Option Short Default Description
--continue-on-error False Don't stop crawler execution on error.
--flush False Delete all existing data before execution.
--concurrency -c 1 Number of concurrent jobs (use >1 for I/O-bound crawlers).
--wait -w False Keep worker running after jobs complete (until interrupted).
--idle-timeout -t 30 Auto-stop after N seconds of inactivity. Defaults to 30 when concurrency>1; pass 0 to disable.
--clear-runs / --no-clear-runs --clear-runs Cancel remaining tasks from previous runs before starting. Use --no-clear-runs to resume an interrupted crawl without losing queued jobs.
--help Show the help message and exit.

Examples

# Run a crawler from a local file
memorious run ./crawlers/example.yml

# Run with higher concurrency for I/O-bound work
memorious run ./crawlers/example.yml --concurrency 8

# Flush prior data and re-run from scratch
memorious run ./crawlers/example.yml --flush

# Resume a previously interrupted crawl
memorious run ./crawlers/example.yml --no-clear-runs

memorious worker

Start the procrastinate worker to process crawler jobs.

memorious worker [OPTIONS]

Runs a standalone worker that consumes jobs from the procrastinate queue. Use this in deployments where workers run as long-lived processes separate from memorious run.

Options

Option Short Default Description
--concurrency -c 1 Number of concurrent jobs (use >1 for I/O-bound crawlers).
--help Show the help message and exit.

Example

memorious worker --concurrency 4

memorious cancel

Cancel pending jobs for a crawler.

memorious cancel [OPTIONS] URI

Marks all queued and in-progress tasks for the crawler as cancelled. Already-completed work is preserved.

Arguments

Argument Required Description
URI yes URI or path to a crawler YAML config file.

Example

memorious cancel ./crawlers/example.yml

memorious flush

Delete all data and tags generated by a crawler.
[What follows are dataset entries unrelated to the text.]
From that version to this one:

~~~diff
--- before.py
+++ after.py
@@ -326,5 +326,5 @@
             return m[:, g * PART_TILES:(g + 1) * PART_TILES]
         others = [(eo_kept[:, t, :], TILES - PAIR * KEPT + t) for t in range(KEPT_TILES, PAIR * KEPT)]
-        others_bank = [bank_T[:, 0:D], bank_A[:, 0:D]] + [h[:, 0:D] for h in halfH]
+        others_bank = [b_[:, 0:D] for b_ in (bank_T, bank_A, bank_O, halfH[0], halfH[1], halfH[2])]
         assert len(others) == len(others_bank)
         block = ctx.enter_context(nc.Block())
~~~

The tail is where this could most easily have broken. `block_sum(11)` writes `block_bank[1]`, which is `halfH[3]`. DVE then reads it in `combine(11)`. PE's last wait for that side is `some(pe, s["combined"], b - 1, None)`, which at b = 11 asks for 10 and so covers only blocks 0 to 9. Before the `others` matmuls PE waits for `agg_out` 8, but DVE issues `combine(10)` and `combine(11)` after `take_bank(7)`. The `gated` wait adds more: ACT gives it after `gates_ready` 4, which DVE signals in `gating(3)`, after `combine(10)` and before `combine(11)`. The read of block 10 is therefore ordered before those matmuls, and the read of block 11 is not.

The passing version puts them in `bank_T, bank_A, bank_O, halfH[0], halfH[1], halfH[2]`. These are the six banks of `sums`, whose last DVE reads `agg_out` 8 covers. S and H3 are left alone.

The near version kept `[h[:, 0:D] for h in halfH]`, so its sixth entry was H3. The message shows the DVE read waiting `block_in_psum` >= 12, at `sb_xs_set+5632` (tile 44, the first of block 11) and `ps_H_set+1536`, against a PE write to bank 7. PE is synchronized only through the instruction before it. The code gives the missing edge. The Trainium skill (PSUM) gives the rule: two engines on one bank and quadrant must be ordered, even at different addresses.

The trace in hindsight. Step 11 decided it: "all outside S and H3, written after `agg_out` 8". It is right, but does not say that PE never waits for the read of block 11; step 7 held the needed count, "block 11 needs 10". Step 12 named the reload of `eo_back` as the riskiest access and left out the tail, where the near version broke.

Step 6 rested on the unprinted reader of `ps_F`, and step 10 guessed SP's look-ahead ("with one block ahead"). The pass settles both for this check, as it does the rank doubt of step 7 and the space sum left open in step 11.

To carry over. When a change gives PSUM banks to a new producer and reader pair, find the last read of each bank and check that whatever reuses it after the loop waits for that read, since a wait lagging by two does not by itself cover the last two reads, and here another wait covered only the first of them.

memorious flush [OPTIONS] URI

Removes archive entries, tags, and incremental state for the crawler. Run with care — the operation is destructive and cannot be undone.

Arguments

Argument Required Description
URI yes URI or path to a crawler YAML config file.

Example

memorious flush ./crawlers/example.yml

memorious status

Show crawler status: recent runs and stored document count.

memorious status [OPTIONS] URI

Prints a table of recent runs (run id, start time, age) and the total number of stored documents.

Arguments

Argument Required Description
URI yes URI or path to a crawler YAML config file.

Options

Option Short Default Description
--runs -r 5 Number of recent runs to show.
--help Show the help message and exit.

Example

memorious status ./crawlers/example.yml --runs 10